- REQUIRED ACTION: Copy out exactly the stretch of the listing below that begins at the line containing "measured 0.542 decides." and ends at the line containing "- **Values' and", and copy nothing outside it.

- PROVIDED MATERIAL:
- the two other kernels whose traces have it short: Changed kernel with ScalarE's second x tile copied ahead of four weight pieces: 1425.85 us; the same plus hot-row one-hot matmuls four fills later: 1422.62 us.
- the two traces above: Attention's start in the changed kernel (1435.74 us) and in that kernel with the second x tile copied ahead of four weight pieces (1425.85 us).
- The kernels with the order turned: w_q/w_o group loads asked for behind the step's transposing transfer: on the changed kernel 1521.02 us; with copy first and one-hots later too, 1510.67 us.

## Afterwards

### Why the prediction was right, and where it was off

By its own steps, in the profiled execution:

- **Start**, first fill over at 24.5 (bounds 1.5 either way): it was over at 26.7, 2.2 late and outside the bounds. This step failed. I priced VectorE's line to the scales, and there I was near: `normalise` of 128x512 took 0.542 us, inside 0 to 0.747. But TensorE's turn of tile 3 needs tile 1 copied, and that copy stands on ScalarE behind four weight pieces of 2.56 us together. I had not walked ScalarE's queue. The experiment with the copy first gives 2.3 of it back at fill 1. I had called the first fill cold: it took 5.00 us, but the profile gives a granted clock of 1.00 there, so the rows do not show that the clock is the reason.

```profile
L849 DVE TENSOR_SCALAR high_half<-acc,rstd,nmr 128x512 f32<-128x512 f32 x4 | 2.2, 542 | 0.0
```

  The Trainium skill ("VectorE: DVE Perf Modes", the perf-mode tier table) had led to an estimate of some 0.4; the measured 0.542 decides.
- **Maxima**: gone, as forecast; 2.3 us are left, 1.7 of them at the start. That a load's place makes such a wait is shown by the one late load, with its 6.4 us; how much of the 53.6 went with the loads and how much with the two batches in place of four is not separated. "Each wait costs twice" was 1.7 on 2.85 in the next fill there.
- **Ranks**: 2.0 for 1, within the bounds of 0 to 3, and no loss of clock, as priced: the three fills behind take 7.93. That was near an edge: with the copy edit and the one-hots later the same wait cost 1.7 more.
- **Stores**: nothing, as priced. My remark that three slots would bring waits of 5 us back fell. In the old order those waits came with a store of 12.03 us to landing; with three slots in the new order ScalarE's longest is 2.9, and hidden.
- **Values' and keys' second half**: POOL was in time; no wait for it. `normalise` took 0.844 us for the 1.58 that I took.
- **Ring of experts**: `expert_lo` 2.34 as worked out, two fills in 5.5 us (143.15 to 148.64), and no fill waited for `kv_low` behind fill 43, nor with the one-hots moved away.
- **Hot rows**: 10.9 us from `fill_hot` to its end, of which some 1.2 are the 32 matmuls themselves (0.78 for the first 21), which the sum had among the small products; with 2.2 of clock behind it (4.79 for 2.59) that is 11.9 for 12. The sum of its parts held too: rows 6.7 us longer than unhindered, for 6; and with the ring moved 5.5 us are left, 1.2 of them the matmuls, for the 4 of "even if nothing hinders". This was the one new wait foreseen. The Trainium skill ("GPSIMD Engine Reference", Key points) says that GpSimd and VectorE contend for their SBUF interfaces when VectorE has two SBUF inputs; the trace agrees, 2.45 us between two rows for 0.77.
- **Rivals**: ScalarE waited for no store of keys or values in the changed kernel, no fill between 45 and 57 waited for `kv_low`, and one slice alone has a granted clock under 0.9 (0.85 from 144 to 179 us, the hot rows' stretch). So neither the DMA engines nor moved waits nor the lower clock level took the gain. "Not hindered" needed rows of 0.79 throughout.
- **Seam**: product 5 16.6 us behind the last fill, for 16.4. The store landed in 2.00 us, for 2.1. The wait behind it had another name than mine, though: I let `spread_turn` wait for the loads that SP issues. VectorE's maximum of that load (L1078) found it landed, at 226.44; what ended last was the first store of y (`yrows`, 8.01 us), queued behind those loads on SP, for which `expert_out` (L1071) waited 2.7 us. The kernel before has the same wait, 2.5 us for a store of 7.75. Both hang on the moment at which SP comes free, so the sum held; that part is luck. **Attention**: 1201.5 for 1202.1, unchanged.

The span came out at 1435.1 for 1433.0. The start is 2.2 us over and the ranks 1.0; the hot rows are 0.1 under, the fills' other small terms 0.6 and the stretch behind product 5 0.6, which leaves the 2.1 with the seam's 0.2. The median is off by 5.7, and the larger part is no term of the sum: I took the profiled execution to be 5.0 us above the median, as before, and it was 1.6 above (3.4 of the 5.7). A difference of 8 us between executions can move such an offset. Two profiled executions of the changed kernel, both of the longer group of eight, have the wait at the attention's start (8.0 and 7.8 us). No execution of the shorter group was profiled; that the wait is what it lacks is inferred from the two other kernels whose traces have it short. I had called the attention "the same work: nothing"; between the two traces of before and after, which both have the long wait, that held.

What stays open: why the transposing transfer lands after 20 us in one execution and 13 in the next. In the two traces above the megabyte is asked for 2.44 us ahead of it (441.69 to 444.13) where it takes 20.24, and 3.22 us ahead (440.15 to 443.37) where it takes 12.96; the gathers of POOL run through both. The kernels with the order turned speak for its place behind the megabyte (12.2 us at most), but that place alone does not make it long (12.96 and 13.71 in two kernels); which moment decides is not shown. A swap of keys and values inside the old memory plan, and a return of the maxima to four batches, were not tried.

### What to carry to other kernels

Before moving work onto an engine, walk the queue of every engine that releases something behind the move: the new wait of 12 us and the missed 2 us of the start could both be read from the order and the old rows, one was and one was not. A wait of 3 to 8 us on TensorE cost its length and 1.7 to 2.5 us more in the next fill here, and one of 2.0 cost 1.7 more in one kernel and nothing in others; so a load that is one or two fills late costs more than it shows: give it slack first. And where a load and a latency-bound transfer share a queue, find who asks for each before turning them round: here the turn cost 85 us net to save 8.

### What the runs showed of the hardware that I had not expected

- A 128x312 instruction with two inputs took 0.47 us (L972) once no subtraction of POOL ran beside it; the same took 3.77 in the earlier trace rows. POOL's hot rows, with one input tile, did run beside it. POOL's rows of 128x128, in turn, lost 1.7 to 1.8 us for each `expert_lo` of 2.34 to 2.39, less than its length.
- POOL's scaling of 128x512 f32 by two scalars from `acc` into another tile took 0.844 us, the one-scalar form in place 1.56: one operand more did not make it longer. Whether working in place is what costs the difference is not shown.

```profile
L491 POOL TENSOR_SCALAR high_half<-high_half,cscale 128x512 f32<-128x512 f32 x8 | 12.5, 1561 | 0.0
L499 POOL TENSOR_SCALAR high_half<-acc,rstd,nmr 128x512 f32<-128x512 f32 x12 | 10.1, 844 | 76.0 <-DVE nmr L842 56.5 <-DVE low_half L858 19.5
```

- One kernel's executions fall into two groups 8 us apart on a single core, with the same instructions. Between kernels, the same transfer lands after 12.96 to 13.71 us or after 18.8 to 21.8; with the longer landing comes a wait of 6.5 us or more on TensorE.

- ANSWER FOR THE TASK:
  The Trainium skill ("VectorE: DVE Perf Modes", the perf-mode tier table) had led to an estimate of some 0.4; the measured 0.542 decides.
- **Maxima**: gone, as forecast; 2.3 us are left, 1.7 of them at the start. That a load's place makes such a wait is shown by the one late load, with its 6.4 us; how much of the 53.6 went with the loads and how much with the two batches in place of four is not separated. "Each wait costs twice" was 1.7 on 2.85 in the next fill there.
- **Ranks**: 2.0 for 1, within the bounds of 0 to 3, and no loss of clock, as priced: the three fills behind take 7.93. That was near an edge: with the copy edit and the one-hots later the same wait cost 1.7 more.
- **Stores**: nothing, as priced. My remark that three slots would bring waits of 5 us back fell. In the old order those waits came with a store of 12.03 us to landing; with three slots in the new order ScalarE's longest is 2.9, and hidden.
- **Values' and keys' second half**: POOL was in time; no wait for it. `normalise` took 0.844 us for the 1.58 that I took.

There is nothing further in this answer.